Хлестаков представляется неким Акакием Акакиевичем наизнанку. Если Башмачкин весь – внутренний пафос массового, мелкого чиновничества, его честная, здоровая, «демократичная основа», где служба стремится к труду, уж если не дано ей стать – служением, то Хлестаков – ее внешний пафос, риторика, самоупоение, показное важничание, желание казаться значительным, уж если не дано быть значительным по сути своей. По существу, и в Башмачкине, и в Хлестакове еще много здоровых, народных, начал… Если Башмачкин – в экстренной ситуации – силится осмыслить свое положение, осознать свои отношения с обществом и впадает в глубокое удручение, то Хлестаков – это внешнее, риторичное, клокотание мелко-чиновнического служивого пафоса. Жулик ли Хлестаков? Ничуть ни бывало. Он весь подражательность и эпигонство чиновничьей вторичности. Ему кажется, что он наконец дорвался до высокого чиновного положения и старается соответствовать. Он сам в упоении от своего «образца» – и врет, воздавая ему дань! Если Санчо, из романа М. Сервантеса, в положении губернатора остается верен себе, Хлестаков в положении важного чиновника, забывает себя, стараясь полностью перевоплотиться в этого чиновника. Хлестаков оказался бы тем же, возможно, Башмачкиным, если б его не приняли за важного чиновника в гостинице. Хлестаков не столько жульничает, сколько принимает «правила игры», предложенные ему городничим!..
Автоматизм подлости одних, бездумная беспечность и «упоение» других, – или Башмачкин, который этой жизнью – обречен. Как в конце «Мертвых душ» будет обречено уже совсем активное начало в капитане Копейкине… Нуль в Петербурге, и величина в провинции!
То есть жизнь, которая создана для подлости одних (от городничего до «берущих борзыми щенками»), не может в других, уже самим инстинктом, не поощрять… бездумное упоение этой жизнью! Только так можно уцелеть, не выломиться из нее в Башмачкиных…
Башмачкины и Хлестаковы – некая дальнейшая социальная дифференциация, развитие начал пушкинского Евгения из «Медного всадника».
Вот, видимо, что надо иметь в виду в гоголевской образной фразе о Хлестакове: «легкость в мыслях необыкновенная!».
В этой фразе – Хлестаков весь, с редкостной полнотой как человеческой, так и образно-общественной сущности. Воплощение же образа, видимо, зависит от того – сколько дано актеру и режиссеру взять из этой гоголевской фразы.

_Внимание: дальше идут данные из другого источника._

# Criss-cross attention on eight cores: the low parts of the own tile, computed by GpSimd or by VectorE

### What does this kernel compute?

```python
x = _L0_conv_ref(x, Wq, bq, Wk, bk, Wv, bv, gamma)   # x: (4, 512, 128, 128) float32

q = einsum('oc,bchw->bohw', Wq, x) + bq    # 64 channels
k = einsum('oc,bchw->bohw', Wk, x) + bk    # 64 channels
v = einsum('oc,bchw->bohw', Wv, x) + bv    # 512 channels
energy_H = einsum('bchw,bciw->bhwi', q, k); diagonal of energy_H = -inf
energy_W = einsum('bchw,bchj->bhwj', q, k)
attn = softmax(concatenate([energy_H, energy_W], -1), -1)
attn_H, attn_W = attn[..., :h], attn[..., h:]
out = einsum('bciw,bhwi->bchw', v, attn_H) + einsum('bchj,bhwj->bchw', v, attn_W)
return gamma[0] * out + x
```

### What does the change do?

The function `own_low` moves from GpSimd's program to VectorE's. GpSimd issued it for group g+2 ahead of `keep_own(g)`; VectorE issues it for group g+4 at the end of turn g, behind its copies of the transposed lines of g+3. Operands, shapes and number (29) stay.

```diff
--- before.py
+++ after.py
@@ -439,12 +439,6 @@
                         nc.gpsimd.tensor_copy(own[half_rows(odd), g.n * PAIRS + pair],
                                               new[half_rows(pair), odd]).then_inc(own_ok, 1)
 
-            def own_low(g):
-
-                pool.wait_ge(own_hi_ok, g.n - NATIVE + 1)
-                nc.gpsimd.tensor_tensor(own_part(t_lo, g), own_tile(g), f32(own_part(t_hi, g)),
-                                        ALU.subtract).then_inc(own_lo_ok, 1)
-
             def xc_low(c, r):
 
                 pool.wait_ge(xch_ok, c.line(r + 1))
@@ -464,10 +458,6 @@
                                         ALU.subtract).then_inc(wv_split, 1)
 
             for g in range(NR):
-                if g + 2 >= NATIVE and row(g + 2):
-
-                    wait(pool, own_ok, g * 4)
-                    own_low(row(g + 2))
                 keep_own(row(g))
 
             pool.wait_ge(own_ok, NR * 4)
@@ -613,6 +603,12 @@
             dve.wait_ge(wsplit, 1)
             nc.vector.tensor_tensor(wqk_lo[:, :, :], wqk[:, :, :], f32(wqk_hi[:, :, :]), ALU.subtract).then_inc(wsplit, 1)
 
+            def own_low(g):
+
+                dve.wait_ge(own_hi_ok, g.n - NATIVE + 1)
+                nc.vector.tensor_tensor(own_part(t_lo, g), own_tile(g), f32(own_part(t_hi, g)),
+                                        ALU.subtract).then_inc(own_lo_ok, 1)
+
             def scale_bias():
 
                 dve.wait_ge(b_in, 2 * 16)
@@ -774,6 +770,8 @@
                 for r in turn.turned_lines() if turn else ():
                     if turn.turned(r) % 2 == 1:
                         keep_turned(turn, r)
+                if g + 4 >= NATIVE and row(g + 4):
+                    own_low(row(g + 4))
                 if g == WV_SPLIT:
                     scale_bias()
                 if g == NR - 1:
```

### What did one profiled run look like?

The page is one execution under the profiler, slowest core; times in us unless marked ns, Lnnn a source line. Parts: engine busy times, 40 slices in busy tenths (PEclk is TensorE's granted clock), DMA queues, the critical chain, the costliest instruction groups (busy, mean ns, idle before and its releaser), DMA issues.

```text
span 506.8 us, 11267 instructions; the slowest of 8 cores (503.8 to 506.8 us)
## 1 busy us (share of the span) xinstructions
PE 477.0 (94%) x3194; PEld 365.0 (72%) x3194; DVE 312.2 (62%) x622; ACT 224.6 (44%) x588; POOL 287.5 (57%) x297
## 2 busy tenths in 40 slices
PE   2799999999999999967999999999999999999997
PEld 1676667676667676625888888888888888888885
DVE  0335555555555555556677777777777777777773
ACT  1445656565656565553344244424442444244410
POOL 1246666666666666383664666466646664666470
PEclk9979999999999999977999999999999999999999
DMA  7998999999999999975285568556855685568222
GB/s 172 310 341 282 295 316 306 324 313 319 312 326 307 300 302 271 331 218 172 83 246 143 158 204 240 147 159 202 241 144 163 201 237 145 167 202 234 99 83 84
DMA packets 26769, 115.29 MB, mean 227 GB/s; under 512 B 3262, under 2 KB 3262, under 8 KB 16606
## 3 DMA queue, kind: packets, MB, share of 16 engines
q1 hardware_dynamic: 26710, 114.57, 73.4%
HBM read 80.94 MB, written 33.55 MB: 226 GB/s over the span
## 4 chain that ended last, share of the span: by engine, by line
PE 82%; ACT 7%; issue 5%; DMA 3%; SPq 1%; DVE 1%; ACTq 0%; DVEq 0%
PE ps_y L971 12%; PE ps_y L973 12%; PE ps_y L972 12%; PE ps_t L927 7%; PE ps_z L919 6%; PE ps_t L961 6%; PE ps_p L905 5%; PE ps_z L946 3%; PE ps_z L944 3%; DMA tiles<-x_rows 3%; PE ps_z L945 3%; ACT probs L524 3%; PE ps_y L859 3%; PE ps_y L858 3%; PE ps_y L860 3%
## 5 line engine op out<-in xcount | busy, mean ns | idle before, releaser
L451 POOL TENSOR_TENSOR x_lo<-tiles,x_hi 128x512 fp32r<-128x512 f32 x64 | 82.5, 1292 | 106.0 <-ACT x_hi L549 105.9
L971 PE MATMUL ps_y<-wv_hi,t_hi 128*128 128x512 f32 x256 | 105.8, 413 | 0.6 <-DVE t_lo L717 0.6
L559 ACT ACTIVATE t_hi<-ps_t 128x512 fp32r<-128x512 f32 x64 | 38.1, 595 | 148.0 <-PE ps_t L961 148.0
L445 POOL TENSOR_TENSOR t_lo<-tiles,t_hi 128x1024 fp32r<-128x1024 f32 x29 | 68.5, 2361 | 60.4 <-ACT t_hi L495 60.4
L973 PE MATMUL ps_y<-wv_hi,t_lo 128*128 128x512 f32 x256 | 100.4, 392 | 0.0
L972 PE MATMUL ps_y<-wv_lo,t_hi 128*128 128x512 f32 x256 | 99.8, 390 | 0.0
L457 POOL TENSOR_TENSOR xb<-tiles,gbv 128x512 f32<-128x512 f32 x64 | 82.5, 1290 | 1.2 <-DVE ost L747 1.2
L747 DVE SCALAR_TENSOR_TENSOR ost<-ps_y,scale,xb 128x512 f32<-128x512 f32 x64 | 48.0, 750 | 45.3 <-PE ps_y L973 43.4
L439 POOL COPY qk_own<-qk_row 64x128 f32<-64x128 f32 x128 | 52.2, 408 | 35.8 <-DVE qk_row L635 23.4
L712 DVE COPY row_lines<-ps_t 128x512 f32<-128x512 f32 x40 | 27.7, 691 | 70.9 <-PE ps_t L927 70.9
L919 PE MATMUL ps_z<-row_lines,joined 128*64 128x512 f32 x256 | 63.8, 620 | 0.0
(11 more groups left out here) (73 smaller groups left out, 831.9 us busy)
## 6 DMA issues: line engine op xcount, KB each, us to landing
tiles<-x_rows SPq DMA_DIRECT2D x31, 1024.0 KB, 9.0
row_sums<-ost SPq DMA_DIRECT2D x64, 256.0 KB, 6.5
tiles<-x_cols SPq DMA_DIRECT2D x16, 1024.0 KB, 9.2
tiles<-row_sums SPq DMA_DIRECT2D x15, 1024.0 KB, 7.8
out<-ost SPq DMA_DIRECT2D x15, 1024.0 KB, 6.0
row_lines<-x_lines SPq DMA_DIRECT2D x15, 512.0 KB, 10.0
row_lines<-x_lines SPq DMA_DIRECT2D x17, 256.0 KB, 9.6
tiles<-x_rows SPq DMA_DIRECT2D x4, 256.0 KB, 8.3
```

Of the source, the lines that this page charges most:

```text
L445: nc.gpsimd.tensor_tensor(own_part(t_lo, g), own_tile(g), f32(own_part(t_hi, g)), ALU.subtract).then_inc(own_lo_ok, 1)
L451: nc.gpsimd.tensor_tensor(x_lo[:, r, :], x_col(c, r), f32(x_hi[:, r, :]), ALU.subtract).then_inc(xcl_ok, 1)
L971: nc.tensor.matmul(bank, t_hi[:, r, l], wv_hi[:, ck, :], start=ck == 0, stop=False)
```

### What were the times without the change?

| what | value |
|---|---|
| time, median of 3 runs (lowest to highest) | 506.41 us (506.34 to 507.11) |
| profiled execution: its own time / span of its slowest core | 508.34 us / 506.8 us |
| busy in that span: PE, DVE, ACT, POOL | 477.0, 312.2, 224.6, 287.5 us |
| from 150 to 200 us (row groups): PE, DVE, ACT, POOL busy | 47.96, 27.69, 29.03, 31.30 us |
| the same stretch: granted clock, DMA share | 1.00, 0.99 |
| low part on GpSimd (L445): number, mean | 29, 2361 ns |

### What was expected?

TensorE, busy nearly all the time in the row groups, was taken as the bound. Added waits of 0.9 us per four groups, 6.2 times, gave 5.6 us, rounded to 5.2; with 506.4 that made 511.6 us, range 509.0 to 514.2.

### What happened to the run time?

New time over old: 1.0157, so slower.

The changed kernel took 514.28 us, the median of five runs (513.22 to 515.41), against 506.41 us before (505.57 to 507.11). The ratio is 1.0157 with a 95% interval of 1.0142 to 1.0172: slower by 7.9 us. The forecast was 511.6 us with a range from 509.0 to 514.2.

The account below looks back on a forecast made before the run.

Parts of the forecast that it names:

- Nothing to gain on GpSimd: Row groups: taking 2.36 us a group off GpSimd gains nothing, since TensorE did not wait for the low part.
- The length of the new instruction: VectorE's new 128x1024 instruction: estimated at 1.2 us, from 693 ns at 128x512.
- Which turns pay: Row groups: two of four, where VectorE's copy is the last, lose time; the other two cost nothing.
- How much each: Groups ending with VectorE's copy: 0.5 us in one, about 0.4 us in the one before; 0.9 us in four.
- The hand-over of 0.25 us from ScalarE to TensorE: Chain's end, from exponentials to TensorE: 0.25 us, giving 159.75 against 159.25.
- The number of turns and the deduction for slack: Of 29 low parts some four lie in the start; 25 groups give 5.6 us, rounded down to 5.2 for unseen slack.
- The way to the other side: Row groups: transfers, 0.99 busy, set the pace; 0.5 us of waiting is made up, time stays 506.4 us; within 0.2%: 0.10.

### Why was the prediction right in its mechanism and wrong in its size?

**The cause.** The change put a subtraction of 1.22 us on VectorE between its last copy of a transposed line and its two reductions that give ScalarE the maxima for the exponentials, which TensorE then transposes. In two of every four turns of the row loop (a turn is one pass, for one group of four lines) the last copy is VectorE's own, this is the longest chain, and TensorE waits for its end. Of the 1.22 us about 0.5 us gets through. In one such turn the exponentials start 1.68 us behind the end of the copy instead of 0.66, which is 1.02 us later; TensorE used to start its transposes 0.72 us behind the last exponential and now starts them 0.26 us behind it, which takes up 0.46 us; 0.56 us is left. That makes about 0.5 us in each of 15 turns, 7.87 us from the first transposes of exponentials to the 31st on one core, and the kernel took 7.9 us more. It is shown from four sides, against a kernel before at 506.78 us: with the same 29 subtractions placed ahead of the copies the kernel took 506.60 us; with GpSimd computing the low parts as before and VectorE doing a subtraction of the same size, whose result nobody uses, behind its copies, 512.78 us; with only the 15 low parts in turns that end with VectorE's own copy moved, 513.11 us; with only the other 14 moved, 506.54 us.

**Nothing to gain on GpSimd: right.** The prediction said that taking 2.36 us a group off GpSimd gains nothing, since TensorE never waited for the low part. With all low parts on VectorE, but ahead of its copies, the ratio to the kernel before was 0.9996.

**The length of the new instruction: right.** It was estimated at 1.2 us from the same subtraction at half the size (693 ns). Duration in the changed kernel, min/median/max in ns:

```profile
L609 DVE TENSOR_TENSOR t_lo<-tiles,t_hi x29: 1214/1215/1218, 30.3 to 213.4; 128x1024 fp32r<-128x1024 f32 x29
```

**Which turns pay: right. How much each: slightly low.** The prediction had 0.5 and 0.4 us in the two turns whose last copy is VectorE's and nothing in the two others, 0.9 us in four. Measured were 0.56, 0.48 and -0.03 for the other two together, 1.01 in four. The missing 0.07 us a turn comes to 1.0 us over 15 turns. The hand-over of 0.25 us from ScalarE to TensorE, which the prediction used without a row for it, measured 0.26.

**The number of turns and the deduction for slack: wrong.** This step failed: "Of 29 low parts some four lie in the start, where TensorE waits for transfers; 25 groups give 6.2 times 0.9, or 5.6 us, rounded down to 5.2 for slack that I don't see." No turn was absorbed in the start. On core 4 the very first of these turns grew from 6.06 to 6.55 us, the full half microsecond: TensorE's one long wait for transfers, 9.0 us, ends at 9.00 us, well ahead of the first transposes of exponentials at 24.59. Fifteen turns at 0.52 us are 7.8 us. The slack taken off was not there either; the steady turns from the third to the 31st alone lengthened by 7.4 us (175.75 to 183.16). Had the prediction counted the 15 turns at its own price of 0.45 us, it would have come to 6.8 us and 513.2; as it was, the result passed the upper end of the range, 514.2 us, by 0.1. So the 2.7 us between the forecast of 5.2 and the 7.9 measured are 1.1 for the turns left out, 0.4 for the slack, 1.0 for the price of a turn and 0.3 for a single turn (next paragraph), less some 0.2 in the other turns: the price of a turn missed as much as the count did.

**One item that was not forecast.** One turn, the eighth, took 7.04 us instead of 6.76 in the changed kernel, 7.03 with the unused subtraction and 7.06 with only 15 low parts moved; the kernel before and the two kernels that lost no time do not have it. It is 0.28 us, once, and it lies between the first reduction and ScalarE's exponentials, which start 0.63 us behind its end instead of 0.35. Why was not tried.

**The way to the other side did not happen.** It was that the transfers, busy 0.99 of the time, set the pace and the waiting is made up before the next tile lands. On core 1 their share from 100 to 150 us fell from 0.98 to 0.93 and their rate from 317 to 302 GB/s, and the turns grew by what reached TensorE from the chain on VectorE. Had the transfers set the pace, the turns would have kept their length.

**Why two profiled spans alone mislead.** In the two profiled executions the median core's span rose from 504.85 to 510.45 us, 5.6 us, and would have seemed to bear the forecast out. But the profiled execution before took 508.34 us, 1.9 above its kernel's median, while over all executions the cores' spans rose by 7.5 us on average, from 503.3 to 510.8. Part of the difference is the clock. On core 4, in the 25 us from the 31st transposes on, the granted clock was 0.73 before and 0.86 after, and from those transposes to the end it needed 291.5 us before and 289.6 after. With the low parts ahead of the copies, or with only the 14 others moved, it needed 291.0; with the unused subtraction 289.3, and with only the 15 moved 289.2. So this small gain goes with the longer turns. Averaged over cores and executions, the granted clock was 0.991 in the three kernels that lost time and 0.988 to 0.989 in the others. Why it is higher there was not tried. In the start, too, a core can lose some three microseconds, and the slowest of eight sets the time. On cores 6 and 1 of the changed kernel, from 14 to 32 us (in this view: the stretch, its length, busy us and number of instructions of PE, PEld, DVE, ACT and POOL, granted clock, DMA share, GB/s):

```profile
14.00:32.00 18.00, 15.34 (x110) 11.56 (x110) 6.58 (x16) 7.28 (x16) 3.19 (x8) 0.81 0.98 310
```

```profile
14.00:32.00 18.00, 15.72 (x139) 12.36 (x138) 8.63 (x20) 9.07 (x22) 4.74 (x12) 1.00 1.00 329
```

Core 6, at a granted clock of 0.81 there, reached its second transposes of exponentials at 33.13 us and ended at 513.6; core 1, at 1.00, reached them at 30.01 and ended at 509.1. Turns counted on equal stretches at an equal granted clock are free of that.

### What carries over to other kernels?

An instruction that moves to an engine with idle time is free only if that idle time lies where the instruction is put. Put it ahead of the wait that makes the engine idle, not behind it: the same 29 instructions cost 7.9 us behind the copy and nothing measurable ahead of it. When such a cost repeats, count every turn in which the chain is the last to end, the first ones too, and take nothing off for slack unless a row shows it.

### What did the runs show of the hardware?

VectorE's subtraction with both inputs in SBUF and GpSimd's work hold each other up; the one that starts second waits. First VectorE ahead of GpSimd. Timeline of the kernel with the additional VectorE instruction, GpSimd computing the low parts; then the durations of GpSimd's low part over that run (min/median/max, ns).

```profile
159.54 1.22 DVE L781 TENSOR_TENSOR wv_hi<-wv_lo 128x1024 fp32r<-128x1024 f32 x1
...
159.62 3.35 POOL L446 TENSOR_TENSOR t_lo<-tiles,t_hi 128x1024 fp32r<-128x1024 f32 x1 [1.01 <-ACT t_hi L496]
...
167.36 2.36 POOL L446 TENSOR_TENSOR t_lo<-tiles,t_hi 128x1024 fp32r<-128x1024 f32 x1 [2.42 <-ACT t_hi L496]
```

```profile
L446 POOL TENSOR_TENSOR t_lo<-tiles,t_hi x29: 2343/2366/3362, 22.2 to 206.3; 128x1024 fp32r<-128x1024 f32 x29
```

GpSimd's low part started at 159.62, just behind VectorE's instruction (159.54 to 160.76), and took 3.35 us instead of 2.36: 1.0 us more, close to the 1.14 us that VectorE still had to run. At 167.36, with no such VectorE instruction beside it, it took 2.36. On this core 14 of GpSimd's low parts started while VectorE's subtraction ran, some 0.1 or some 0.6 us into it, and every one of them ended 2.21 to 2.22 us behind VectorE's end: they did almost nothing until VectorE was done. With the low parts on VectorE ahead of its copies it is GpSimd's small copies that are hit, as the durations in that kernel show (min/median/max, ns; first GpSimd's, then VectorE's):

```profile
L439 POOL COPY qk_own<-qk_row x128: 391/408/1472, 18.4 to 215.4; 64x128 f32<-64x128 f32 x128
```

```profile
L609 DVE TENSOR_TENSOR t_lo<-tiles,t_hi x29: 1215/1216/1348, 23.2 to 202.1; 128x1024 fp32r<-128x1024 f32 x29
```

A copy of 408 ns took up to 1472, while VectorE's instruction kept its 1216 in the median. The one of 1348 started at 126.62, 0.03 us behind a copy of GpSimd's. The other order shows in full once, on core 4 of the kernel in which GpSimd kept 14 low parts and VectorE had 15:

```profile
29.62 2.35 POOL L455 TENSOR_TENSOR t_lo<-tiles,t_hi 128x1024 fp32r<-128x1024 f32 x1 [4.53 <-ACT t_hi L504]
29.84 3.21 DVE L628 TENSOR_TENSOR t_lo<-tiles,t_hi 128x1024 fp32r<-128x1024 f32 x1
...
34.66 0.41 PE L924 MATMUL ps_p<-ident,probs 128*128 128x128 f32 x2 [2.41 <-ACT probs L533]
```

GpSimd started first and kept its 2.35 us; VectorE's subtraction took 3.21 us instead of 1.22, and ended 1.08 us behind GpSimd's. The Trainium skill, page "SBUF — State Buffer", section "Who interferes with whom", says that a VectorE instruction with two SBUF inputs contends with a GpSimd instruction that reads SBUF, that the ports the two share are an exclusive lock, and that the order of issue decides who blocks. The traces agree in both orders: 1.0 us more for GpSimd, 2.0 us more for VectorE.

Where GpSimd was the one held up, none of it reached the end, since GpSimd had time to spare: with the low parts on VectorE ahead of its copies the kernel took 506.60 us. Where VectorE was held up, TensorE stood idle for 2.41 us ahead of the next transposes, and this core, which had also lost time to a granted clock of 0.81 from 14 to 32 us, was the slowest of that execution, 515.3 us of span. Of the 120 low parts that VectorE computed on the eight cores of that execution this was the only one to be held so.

Вот почему образ (роль) и «легкий», когда акцент делается на внешности, на «легкости в мыслях», вот почему он трудный, творческий, глубинно-художественный, когда делается усилие вскрыть генезис – почему «легкость в мыслях», в чем их причина, какая здесь связь с современным обществом, с его устройством, с его почти мистической психологией…

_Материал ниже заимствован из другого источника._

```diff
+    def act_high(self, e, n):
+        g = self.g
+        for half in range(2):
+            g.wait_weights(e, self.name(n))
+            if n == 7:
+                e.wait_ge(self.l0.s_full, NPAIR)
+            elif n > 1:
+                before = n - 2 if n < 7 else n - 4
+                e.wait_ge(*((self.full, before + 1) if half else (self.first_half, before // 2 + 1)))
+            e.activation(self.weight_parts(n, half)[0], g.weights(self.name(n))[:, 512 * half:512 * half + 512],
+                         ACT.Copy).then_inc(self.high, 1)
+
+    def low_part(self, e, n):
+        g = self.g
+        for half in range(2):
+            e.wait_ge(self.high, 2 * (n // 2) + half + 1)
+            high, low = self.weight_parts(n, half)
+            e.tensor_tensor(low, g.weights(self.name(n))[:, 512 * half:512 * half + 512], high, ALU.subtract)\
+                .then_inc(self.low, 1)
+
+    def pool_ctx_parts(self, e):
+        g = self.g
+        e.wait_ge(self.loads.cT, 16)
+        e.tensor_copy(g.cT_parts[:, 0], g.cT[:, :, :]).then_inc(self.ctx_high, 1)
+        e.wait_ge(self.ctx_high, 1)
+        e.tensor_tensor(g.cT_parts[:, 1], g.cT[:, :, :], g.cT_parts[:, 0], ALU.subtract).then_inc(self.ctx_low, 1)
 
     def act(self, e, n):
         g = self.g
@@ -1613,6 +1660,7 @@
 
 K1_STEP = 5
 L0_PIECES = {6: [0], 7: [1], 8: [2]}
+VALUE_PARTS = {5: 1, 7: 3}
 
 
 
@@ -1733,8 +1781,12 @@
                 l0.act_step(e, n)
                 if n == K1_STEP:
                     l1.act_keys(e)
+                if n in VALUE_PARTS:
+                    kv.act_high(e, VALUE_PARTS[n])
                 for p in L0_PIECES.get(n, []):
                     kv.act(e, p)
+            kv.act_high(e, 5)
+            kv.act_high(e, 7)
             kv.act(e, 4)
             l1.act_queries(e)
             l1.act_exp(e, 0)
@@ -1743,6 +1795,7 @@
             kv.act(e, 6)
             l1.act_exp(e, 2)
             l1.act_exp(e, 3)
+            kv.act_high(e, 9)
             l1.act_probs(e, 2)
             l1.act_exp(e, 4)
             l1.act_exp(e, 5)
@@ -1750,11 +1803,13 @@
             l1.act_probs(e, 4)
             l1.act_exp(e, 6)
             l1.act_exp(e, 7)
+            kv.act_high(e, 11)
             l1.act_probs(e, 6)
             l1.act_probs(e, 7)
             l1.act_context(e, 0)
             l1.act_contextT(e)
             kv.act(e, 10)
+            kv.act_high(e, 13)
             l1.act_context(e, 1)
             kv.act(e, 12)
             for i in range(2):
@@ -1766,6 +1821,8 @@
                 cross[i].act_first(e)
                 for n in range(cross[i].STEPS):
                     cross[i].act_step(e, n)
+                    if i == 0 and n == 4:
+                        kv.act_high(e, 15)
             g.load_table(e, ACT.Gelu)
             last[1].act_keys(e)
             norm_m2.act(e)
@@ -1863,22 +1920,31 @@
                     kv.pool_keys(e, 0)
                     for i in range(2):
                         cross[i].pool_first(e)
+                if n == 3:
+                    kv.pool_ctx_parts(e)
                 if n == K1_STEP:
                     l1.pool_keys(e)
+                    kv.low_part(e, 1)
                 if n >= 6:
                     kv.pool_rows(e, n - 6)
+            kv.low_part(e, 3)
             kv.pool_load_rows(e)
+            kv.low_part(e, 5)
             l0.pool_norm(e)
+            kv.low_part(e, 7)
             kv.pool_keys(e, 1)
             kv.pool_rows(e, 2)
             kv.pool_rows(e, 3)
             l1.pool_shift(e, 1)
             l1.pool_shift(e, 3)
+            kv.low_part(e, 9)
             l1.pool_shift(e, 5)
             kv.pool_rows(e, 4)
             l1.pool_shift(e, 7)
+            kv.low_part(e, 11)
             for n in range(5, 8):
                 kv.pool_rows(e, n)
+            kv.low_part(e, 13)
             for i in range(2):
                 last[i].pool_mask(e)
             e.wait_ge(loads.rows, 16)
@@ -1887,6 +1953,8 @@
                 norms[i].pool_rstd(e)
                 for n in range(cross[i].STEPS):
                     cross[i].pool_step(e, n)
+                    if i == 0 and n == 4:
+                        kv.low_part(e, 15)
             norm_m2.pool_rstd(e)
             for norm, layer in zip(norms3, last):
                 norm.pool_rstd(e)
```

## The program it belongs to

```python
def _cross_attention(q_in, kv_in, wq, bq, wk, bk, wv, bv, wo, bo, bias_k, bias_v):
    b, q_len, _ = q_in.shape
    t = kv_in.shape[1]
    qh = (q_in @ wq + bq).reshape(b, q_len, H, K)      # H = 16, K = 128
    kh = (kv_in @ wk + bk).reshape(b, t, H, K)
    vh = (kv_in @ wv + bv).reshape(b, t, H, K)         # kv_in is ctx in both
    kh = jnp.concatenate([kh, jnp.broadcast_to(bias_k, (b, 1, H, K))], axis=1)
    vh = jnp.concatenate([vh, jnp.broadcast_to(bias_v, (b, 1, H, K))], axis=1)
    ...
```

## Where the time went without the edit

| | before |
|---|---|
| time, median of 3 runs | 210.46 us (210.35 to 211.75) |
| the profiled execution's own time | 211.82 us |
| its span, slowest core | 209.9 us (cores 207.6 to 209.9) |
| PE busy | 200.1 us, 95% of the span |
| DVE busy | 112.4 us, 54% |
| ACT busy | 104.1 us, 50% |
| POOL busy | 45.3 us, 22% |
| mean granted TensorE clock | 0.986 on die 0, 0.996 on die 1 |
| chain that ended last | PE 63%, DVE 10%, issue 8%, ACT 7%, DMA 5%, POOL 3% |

Легкость трактовки (чтение, сцена, кино) Гоголя – путь заведомо нетворческий, от Гоголя, это иллюзия понимания и воплощения образов Гоголя… Увы на этот иллюзорный путь – внешнего – очень уж часто попадаются, как читатели, так критики, так и искусство.
Причем, очень уж приманчива эта внешняя легкость у Гоголя – хотя начисто нет такой, скажем, у Достоевского, где правая – лишь правая (понимания, воплощения), не остается даже гоголевского «внешнего»…

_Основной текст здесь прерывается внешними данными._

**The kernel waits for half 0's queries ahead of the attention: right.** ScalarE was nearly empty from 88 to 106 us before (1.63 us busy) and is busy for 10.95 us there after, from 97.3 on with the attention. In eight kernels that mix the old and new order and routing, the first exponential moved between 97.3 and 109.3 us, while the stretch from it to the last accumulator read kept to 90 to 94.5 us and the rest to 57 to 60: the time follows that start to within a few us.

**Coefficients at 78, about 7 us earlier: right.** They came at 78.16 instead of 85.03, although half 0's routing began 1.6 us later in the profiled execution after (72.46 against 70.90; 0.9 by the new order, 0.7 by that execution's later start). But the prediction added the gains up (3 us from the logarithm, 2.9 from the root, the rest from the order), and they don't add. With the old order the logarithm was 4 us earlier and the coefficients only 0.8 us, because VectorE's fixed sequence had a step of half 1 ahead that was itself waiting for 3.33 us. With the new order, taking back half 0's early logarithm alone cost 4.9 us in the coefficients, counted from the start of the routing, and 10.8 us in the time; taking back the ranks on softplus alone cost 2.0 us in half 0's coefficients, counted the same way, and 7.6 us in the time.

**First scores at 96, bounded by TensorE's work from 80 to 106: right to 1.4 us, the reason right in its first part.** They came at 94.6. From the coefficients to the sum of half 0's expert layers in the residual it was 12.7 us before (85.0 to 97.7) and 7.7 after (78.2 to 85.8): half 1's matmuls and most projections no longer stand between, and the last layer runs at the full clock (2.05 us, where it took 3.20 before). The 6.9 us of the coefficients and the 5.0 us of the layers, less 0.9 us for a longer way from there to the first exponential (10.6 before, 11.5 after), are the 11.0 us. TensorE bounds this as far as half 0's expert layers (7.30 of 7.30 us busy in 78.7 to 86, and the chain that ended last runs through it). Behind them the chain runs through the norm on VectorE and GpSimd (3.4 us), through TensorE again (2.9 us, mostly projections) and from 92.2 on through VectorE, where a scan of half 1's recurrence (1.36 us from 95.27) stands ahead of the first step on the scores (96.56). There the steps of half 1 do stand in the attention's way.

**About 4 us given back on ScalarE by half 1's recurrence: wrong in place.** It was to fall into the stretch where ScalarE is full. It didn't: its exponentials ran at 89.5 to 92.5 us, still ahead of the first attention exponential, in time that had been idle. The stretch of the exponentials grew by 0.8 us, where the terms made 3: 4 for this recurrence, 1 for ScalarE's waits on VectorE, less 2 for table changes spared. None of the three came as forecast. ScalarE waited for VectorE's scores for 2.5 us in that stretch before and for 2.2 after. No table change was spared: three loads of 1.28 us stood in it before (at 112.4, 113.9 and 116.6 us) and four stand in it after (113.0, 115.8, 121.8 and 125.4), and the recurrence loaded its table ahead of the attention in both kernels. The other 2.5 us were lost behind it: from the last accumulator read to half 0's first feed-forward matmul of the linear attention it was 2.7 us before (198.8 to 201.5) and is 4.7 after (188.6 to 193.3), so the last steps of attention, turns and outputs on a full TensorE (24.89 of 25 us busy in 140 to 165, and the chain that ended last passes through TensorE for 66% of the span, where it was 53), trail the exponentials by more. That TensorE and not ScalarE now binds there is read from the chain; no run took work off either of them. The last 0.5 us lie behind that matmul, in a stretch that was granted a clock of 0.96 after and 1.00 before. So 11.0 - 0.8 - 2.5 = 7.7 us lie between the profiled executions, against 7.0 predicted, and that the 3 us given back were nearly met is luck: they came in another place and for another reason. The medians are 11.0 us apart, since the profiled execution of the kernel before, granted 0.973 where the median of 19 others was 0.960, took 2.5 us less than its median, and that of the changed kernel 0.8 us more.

Ведь так и с живыми людьми. Одни сложны при внешней, казалось бы, простоте, другие сразу ничего нам не сулят, кроме непростоты, о третьих же, внешне сложных при внутреннем примитиве – об этих говорить неинтересно. Тем более они неинтересны литературе…
Но простодушен ли Хлестаков? Ведь взял чужие деньги, ведь опустил в свой карман. Среди всей вторичности чиновной эйфории – он в таком, как видим, не теряет чувство реальности. В этом Хлестаков лишь немного кажется, не дотянул до Чичикова!
И как всегда есть нечто фантастическое в героях Гоголя. И проистекает оно от фантастической реальности…
«…И голодно, и болезненно, и безнадежно, и уныло, но люди живут, обреченные не сдаются, больше того: масса людей, стушеванные фантасмагорическим, обманчивым покровом истории, то таинственное большинство человечества, которое терпеливо и серьезно исполняет свое существование, – все эти люди, оказывается, обнаруживают способность бесконечного жизненного развития», – писал Андрей Платонов.